How to compare files in two folders using cmp?

i recently copied 400GB of data from a NTFS drive to a ext4 drive. I want to verify that the data is 100% identical to the original.

I wanted to use cmp but it only does two files. The directory that was copied contains many subdirectories and all sorts of files (not just text).

So I guess what I want to know is:

  1. Is CMP the right command to use to compare (verify identical data) of two files regardless of its type? eg video, document, executable, zip, encrypted file etc

  2. How would you write a quick shell script to compare two folders?

So far i thought of two ways:

  1. supply the directories of each:
    Source: /media/ntfsdrive/data
    New Copy: /media/ext4drive/data

But this seems difficult.

  1. run find . in each directory (source and the new copy) - should b exactly the same if you output to a file and do a diff.
    some how run CMP for each listing.

This seems difficult too but some what easier. I have no shell programming experience though, so does anyone know a quick way of doing this? Any help would be highly appreciated. Thank you!

Yes, 'cmp' does a byte by byte comparison of two files.

One way would be ...

# Build first the lists to be compared:

	find /media/ntfsdrive/data/ /media/ext4drive/data/ -type f  |
               awk '/\/media\/ntfsdrive\/data\// { print > "list_1" }
                    /\/media\/ext4drive\/data\// { print > "list_2" }' 
	
# Do the actual comparison with 'cmp', ( assuming no whitespaces in the filenames ):

	 awk '{ getline s < "list_2"; print "cmp", $0, s }' list_1 | sh

Note that one list's filenames have to be in precise order with their counterparts in the other list, for 'cmp' to work correctly.

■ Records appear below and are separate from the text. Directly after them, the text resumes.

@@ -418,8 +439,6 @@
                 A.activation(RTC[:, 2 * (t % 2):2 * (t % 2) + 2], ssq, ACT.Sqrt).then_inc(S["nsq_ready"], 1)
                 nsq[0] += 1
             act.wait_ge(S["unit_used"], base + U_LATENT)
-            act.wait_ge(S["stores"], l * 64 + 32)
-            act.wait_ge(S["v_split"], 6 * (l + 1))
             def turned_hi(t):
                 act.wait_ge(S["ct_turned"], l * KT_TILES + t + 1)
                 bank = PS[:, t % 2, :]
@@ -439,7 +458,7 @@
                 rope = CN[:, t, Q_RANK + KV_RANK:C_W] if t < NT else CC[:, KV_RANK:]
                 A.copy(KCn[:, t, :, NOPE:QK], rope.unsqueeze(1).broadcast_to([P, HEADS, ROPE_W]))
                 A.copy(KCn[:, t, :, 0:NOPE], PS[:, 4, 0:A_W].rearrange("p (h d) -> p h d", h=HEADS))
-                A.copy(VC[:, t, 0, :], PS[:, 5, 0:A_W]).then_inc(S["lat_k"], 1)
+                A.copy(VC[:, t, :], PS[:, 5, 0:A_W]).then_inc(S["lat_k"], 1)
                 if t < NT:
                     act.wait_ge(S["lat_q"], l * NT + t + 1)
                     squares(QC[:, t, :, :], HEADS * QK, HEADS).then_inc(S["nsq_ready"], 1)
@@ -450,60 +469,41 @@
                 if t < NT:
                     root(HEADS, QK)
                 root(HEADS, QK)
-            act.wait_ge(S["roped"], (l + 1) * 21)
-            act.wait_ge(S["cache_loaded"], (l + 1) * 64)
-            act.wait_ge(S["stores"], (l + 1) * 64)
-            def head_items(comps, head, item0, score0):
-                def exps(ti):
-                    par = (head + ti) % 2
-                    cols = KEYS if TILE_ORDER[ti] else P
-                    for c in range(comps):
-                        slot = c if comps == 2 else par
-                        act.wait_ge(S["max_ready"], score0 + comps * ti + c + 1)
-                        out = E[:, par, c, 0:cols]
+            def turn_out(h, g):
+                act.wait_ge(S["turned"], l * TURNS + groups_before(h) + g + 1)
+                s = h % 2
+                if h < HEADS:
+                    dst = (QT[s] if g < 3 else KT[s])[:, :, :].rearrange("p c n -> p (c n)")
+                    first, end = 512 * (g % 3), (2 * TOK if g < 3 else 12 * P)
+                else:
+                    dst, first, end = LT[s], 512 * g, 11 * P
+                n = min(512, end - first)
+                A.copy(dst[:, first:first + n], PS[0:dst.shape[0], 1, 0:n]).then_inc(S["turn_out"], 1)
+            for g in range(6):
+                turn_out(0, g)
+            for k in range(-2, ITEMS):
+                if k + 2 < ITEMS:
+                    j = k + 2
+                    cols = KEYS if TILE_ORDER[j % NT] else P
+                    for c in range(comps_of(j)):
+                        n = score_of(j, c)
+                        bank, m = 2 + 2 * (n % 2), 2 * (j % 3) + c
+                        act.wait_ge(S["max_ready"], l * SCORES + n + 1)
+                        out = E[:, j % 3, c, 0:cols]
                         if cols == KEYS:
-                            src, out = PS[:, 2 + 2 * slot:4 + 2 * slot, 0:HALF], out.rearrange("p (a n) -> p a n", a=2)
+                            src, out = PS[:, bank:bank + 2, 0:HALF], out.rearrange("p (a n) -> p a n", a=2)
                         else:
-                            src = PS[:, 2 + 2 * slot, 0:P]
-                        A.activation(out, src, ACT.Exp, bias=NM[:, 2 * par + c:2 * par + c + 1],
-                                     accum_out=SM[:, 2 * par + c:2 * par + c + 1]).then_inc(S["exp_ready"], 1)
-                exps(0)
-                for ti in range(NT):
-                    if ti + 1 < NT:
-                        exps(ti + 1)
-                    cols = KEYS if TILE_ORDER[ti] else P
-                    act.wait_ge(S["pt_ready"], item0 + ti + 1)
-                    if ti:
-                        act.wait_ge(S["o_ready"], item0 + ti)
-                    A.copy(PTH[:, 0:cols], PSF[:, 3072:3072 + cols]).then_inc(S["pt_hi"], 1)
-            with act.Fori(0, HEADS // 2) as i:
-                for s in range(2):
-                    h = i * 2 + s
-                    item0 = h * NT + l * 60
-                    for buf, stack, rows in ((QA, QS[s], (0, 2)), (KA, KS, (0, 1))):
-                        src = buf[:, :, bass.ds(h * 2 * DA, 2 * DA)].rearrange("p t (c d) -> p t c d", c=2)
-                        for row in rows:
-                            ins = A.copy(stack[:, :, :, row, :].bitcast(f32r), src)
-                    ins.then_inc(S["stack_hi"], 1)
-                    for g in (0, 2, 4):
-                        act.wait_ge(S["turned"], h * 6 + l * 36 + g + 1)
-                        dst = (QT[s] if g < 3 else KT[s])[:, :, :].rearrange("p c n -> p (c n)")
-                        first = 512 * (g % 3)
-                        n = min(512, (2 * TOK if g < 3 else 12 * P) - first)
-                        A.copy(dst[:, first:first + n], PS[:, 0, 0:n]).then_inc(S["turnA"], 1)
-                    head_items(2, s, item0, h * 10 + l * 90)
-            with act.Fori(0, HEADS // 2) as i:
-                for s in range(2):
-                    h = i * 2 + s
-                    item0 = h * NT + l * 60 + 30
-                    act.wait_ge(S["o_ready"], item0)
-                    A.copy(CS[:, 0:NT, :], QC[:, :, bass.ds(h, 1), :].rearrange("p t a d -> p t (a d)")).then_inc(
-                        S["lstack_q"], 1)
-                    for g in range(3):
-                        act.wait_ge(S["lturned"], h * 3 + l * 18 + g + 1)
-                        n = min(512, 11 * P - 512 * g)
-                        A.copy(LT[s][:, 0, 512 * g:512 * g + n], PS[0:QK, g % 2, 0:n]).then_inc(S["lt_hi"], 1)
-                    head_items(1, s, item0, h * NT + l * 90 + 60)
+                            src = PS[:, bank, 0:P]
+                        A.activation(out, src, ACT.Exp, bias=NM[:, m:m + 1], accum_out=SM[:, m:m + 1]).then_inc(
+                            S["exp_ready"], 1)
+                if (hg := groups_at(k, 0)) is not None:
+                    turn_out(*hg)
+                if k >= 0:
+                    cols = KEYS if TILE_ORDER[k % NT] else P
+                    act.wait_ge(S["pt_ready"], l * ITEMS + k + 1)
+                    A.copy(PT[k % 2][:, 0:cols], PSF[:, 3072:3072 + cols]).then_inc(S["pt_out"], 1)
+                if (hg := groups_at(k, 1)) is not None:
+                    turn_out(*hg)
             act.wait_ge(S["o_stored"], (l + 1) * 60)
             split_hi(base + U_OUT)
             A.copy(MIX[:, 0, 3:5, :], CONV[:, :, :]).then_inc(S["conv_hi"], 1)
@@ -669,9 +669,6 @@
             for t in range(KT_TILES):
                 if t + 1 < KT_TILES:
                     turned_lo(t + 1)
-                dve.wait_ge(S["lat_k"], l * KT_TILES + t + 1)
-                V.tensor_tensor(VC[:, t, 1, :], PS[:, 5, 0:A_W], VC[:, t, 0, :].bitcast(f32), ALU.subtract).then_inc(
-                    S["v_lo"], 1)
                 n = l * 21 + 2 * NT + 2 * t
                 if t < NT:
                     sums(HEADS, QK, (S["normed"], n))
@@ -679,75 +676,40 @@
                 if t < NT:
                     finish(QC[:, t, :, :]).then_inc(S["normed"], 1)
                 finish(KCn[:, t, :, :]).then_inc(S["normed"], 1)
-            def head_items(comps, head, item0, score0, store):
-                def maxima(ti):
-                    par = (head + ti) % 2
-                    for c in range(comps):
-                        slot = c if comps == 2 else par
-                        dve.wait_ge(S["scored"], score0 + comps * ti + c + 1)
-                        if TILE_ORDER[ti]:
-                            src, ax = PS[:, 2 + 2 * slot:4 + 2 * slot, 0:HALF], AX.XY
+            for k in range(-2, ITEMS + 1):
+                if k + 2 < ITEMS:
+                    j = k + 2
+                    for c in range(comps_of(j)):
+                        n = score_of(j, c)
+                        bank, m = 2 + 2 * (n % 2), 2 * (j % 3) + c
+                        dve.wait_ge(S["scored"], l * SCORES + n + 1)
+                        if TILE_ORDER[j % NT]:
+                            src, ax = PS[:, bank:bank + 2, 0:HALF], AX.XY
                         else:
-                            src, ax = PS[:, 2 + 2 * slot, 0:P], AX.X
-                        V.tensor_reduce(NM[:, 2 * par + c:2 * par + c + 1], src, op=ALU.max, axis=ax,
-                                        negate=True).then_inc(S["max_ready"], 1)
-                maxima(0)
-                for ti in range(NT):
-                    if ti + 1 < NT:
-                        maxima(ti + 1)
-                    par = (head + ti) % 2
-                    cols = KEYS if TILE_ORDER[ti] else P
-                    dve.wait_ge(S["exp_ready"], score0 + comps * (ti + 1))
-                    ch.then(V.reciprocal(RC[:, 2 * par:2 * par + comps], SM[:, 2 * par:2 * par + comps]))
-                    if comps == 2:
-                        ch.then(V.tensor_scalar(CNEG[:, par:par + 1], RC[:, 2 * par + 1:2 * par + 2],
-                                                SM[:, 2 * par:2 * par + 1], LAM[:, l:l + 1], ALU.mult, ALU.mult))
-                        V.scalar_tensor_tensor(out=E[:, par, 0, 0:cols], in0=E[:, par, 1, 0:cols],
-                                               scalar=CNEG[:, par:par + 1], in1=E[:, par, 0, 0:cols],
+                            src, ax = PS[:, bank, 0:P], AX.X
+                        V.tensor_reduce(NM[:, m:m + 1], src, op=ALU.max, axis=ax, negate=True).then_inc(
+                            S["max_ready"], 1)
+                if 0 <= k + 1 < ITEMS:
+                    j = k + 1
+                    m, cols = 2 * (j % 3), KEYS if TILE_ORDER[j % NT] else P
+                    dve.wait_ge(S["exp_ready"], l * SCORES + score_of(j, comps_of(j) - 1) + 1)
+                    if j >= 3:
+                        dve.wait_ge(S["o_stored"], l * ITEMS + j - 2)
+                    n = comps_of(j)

man find (Linux) plus man md5sum (Linux) should do the trick:

cd /media/ntfsdrive/data; find . -type f -exec md5sum {} \+ | ( cd /media/ext4drive/data; md5sum -c --quiet )

If both directory trees are intended to be identical (no files in one that are not in the other):

diff -r /media/ntfsdrive/data /media/ext4drive/data

If both trees are identical, diff will be silent and not generate any output; its exit status will be zero.

Regards,
Alister

---------- Post updated at 07:07 PM ---------- Previous update was at 06:53 PM ----------

Another option using find and cmp which ignores any extra files at the destination tree (so long as each file was copied correctly we're happy):

find /media/ntfsdrive/data -type f -exec sh -c '
    for f; do
        cmp "$f" /media/ext4drive"${f#/media/ntfsdrive}"
    done
' sh {} +

Regards,
Alister

Alistair, i wanted to use diff command because it can do things recursively, but isnt that only for text files? I mean it says it does a line by line comparison, where cmp does byte by byte. I am dealing with alot of non-text files as well.

It can compare binary files, though it may not actually generate a diff if they differ; it may simply print the two filenames and the word "differ" to let you know, along with returing a non-zero exit status.